» Description of the task
In the material below, find each line with the word "identity" and copy it.
━━━ Record set
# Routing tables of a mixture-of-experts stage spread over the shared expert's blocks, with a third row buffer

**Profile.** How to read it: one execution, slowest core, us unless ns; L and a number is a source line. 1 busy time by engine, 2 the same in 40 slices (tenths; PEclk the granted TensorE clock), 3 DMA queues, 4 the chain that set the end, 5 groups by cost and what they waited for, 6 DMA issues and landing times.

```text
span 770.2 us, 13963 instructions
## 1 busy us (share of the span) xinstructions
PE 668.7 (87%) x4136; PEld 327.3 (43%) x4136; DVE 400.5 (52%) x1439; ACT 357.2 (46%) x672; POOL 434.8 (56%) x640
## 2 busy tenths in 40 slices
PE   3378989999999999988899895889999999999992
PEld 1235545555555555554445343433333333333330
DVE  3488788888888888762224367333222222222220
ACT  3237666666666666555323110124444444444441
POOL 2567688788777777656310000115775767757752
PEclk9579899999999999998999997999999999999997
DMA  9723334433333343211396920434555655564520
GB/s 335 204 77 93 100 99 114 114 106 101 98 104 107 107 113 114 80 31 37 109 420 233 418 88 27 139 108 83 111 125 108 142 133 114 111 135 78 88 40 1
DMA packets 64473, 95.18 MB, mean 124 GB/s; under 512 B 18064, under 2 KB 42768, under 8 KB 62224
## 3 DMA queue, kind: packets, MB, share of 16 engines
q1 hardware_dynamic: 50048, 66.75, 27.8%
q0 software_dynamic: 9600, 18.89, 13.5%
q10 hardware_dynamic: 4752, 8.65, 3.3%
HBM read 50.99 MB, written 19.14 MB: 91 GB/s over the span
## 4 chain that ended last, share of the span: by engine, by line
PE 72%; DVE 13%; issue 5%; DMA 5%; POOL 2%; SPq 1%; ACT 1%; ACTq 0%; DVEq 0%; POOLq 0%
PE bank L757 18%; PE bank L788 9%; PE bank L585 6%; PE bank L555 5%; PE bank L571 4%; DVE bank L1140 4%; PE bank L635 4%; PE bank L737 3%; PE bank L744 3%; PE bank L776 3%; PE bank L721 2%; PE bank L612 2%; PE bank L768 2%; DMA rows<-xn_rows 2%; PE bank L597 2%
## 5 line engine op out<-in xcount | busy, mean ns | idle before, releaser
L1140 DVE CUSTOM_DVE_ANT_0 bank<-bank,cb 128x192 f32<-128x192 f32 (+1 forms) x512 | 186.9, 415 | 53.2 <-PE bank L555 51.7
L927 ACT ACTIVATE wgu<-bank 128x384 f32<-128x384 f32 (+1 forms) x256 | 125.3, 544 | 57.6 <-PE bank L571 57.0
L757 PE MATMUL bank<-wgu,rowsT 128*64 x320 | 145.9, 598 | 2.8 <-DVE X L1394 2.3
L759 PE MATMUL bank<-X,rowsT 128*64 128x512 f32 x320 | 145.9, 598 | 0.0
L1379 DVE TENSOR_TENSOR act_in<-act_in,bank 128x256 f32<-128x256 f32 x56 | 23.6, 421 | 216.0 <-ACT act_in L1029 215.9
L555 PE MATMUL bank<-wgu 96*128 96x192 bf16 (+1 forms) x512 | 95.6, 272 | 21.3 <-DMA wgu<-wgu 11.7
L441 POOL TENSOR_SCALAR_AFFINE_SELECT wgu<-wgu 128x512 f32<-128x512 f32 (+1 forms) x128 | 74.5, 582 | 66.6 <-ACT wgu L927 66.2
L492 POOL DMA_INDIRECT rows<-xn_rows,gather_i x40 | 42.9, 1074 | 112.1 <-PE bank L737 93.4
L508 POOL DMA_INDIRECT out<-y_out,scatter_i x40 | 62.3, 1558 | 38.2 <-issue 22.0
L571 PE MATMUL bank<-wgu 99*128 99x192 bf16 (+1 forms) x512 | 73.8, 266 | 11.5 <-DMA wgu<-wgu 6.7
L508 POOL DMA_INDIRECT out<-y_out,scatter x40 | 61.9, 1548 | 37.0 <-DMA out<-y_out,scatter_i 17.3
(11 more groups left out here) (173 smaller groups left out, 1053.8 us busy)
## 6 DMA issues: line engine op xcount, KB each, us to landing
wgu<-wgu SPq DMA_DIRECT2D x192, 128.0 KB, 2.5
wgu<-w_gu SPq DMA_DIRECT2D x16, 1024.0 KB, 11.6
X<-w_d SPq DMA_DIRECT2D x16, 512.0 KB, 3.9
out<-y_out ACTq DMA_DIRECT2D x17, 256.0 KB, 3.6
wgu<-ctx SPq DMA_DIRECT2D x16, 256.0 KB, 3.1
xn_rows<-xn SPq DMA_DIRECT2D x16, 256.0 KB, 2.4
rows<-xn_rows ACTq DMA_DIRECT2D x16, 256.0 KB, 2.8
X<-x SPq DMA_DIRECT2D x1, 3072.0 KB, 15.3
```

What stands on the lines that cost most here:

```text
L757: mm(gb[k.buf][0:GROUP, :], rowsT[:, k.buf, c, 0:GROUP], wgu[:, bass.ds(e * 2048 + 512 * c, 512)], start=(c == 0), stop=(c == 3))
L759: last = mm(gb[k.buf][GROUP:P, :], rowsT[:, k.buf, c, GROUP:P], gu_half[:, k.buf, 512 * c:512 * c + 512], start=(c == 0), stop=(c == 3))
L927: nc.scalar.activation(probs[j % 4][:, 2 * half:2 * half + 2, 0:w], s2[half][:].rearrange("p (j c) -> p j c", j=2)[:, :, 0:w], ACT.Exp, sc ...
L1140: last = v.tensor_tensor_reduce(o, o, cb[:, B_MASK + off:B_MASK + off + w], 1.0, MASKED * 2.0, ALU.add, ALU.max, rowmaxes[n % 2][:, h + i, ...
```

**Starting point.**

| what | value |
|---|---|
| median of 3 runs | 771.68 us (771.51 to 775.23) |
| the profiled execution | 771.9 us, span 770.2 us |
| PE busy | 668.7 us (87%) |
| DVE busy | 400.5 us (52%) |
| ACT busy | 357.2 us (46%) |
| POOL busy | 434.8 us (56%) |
━━━━━━
━━━ Record set
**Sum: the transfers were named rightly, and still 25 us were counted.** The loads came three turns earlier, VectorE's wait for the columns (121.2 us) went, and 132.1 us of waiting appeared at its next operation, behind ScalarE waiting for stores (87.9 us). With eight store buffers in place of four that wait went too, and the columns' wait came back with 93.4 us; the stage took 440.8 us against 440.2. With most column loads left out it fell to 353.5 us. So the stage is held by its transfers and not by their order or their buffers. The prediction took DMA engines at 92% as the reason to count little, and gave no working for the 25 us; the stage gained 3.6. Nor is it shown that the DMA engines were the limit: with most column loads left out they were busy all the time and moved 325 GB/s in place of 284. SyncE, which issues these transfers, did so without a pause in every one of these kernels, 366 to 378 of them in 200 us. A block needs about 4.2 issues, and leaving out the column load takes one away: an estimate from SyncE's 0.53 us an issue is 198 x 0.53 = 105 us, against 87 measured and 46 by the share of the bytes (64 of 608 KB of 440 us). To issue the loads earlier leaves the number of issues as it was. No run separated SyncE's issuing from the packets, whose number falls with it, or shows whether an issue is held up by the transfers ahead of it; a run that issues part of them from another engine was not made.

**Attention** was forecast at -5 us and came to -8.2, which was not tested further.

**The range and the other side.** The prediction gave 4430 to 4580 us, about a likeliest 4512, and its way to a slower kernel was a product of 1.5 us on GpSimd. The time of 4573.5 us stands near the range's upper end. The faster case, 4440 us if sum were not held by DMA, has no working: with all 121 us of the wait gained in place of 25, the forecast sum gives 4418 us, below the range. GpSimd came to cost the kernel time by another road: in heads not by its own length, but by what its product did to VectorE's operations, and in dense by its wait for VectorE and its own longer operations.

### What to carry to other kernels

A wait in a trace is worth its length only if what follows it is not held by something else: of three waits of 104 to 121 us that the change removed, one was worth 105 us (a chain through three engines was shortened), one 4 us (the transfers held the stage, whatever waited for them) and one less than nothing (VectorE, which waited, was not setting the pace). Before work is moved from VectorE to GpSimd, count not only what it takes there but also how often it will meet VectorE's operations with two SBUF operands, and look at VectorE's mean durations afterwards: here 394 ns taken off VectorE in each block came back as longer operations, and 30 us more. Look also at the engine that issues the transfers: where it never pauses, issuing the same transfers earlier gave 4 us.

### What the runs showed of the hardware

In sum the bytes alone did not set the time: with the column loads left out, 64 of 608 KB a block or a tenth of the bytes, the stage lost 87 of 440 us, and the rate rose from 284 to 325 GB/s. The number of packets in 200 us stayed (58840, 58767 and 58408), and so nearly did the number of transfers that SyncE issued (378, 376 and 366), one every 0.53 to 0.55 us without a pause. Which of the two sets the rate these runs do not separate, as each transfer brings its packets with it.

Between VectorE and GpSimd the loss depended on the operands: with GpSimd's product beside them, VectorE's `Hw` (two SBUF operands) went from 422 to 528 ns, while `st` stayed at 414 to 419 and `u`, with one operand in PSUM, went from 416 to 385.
━━━━━━
━━━ Record set
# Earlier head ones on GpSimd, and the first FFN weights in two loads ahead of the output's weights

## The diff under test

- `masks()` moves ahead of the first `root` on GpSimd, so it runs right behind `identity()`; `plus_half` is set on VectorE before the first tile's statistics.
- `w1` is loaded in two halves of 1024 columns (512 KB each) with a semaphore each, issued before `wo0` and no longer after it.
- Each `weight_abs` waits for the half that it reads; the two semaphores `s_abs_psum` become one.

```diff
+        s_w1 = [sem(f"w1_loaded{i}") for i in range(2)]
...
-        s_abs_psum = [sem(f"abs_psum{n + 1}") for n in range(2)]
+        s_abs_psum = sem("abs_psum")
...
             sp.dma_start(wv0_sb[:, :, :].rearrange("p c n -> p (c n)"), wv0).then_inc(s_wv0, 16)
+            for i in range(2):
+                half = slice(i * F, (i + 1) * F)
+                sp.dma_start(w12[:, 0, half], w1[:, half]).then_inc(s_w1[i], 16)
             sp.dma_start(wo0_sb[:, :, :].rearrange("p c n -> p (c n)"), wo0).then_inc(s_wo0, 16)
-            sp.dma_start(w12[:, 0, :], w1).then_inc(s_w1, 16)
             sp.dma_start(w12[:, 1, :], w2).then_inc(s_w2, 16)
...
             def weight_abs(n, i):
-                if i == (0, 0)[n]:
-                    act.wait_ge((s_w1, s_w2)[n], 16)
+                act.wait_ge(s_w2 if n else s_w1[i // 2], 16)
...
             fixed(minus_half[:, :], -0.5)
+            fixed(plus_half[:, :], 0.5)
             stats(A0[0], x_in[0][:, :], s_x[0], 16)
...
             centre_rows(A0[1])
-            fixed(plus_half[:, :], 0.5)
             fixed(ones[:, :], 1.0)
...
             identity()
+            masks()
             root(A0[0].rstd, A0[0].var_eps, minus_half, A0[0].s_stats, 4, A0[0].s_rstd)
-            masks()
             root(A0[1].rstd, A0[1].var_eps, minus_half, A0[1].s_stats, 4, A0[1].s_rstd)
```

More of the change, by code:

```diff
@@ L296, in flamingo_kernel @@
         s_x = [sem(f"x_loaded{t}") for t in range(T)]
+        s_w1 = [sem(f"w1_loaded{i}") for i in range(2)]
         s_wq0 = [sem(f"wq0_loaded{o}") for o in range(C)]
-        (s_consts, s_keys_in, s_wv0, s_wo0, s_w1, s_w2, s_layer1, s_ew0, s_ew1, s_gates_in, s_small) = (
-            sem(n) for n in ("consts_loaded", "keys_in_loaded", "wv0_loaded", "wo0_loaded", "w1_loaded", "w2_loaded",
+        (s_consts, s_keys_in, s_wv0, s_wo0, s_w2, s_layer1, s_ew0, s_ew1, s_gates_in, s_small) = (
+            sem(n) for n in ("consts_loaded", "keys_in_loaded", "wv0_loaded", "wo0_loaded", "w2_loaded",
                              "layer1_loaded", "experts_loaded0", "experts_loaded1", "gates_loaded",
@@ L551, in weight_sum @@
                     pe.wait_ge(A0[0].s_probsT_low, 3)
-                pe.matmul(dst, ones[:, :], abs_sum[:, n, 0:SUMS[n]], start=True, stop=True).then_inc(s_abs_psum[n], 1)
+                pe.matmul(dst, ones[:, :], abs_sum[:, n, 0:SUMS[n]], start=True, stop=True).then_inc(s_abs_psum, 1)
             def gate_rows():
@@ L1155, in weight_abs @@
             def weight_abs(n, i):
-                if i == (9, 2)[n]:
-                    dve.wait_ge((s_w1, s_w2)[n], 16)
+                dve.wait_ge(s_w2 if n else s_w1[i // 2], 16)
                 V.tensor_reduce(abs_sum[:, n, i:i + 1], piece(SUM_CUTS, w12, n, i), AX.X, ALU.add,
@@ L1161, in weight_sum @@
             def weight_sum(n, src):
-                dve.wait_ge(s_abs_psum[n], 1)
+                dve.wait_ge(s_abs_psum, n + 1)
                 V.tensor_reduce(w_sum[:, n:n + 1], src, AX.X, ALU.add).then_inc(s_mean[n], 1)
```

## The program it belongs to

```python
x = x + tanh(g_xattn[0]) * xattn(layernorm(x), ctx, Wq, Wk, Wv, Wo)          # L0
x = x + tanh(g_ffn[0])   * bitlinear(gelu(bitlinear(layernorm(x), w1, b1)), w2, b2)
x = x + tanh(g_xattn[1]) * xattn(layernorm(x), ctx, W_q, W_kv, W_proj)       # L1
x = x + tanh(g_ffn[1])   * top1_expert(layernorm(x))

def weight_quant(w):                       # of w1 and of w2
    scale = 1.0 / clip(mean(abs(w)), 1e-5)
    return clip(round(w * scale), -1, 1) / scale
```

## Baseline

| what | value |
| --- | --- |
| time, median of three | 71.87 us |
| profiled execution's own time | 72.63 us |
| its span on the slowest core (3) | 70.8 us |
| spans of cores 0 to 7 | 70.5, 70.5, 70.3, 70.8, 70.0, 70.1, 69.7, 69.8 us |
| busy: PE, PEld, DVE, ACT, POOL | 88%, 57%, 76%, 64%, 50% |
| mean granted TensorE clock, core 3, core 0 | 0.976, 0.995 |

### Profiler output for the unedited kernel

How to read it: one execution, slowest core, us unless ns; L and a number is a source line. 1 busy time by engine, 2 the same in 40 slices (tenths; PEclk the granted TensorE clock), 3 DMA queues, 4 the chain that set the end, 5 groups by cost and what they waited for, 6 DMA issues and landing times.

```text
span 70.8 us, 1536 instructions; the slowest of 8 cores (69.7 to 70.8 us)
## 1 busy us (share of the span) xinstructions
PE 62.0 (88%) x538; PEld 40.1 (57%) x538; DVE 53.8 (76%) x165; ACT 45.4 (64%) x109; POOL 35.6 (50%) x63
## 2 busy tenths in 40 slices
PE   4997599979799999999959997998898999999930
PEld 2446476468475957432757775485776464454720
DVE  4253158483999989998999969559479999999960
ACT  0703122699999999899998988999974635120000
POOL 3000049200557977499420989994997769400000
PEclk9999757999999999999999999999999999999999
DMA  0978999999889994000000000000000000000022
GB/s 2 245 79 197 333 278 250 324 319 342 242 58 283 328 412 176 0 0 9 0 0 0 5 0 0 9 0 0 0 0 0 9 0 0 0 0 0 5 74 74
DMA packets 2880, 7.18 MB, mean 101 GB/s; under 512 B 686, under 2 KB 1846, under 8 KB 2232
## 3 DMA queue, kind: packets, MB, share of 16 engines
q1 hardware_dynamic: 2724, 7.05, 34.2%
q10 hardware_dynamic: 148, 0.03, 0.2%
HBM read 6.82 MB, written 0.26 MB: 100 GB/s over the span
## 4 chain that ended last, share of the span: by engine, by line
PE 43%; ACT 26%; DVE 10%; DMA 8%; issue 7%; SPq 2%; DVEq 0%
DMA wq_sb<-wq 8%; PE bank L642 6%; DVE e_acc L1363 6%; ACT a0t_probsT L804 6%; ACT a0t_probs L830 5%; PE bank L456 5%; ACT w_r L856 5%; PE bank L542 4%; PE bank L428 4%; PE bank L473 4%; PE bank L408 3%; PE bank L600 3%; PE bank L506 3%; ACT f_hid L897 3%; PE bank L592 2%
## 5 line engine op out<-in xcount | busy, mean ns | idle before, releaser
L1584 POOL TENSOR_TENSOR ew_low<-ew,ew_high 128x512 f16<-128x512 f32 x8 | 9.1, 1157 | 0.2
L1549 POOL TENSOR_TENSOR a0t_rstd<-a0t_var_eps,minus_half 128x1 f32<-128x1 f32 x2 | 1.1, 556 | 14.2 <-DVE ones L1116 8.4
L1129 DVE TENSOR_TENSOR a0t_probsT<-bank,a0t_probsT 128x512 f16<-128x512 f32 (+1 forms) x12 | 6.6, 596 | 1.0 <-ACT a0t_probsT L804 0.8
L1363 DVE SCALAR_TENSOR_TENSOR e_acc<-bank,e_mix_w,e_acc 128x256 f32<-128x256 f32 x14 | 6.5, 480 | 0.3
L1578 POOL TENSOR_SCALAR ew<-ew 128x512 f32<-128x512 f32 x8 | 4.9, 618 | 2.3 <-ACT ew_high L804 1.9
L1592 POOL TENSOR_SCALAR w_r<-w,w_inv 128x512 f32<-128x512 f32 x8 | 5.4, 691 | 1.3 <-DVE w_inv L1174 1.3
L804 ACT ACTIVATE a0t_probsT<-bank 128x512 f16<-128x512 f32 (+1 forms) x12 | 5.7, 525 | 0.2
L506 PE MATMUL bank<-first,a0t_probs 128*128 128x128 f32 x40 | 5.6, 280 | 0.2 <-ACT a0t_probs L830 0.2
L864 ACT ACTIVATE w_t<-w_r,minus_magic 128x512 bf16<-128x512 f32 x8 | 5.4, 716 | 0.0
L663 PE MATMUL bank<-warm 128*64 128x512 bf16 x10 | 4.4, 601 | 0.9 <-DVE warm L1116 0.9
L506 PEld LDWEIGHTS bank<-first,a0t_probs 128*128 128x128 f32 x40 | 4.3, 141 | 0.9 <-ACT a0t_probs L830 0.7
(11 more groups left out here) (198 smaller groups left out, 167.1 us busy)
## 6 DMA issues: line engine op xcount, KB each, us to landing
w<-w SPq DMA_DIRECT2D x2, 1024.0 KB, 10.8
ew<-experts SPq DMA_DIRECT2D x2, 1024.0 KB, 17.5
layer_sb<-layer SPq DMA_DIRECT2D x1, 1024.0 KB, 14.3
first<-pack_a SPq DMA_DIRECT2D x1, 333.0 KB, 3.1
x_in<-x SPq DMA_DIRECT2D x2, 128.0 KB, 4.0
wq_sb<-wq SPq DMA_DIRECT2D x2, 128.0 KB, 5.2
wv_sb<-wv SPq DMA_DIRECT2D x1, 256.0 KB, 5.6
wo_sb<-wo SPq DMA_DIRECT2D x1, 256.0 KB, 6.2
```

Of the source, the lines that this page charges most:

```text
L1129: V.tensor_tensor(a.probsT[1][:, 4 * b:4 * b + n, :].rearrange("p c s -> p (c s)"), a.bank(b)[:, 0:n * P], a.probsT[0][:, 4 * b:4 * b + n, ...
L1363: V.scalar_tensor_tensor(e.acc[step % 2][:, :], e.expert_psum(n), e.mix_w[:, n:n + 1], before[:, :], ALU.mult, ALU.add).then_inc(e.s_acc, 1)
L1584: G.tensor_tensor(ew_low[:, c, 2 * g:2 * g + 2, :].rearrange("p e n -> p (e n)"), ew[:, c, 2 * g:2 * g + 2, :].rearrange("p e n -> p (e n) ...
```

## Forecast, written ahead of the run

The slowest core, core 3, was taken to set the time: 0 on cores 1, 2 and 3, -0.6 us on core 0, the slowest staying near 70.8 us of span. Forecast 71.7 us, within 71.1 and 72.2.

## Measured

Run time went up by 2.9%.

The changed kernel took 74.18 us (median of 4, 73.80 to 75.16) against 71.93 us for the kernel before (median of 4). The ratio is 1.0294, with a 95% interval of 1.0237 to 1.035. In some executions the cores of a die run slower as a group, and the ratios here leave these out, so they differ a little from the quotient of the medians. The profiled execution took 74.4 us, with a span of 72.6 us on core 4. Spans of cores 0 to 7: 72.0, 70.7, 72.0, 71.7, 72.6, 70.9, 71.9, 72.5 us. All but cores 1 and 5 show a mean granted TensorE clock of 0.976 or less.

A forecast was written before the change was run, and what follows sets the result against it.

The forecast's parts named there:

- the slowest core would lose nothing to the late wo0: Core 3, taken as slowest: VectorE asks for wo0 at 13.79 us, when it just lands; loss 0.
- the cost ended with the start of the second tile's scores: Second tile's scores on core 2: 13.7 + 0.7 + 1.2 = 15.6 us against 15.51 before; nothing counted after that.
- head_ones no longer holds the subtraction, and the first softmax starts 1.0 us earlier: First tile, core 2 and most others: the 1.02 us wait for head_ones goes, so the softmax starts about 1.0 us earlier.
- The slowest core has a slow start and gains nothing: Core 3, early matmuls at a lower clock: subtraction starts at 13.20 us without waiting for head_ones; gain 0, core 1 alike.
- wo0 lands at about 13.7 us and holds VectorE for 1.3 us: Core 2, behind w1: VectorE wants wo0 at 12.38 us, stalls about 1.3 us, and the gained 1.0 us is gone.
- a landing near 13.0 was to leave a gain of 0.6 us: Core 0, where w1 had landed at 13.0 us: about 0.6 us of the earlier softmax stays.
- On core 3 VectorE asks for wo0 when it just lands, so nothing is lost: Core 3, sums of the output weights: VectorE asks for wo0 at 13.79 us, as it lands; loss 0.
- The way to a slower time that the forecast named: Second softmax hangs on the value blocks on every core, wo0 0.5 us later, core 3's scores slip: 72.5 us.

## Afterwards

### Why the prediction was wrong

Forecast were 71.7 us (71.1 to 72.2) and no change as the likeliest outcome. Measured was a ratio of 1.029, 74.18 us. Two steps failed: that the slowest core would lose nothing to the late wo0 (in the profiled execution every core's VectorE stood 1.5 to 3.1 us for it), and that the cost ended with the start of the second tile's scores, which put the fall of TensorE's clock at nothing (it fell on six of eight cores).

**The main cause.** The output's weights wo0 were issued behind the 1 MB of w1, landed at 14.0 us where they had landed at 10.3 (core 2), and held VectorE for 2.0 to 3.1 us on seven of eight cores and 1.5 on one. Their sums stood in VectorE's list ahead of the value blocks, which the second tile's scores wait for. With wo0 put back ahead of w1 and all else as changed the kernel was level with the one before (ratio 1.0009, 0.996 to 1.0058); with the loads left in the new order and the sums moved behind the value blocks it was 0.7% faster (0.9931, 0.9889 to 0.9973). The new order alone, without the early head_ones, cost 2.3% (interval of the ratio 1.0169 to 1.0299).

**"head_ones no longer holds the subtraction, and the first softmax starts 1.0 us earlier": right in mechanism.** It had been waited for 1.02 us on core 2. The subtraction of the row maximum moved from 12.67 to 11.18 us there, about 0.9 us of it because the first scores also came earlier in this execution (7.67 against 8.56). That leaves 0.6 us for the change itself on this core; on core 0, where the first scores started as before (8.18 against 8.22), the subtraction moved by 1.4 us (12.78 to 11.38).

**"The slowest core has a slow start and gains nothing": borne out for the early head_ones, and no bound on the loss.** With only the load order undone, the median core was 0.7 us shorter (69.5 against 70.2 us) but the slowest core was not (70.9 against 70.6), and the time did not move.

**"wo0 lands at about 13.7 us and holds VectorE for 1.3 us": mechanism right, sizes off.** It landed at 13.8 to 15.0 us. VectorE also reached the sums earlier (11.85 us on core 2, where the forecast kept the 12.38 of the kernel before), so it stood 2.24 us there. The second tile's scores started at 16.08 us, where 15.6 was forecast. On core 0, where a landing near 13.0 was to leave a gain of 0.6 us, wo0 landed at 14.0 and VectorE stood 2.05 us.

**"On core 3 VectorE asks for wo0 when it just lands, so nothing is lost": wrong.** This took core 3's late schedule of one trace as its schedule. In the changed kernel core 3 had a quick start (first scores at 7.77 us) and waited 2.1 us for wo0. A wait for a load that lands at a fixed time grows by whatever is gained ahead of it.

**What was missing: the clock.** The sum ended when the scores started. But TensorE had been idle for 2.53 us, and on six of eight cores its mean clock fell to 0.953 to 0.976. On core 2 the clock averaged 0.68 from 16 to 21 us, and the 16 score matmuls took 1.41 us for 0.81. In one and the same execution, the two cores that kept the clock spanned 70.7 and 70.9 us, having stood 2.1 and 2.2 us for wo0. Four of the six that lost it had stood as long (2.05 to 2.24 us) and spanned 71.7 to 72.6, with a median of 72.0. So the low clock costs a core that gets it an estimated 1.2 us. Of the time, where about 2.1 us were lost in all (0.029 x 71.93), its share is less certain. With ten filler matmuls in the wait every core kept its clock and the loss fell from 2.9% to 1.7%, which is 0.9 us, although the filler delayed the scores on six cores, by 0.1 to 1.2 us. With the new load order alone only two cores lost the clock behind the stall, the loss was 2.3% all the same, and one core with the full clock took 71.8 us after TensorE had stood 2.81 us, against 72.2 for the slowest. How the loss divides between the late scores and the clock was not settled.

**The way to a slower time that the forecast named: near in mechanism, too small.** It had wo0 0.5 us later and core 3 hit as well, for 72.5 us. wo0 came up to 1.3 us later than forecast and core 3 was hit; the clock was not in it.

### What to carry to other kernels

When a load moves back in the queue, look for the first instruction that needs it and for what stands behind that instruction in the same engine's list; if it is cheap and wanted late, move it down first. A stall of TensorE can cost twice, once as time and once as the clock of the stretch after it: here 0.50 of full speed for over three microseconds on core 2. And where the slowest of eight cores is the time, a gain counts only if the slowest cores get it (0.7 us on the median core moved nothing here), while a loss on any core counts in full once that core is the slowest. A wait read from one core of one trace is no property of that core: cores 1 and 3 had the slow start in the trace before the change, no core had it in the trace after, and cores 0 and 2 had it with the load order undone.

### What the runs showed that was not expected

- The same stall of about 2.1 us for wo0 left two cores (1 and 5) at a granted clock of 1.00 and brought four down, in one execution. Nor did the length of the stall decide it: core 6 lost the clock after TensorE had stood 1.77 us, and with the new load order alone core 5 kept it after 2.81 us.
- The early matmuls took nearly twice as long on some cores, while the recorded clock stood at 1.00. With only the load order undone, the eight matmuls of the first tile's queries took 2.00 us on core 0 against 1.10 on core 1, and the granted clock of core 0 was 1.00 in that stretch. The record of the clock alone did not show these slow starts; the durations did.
━━━━━━
» Response
- `masks()` moves ahead of the first `root` on GpSimd, so it runs right behind `identity()`; `plus_half` is set on VectorE before the first tile's statistics.
             identity()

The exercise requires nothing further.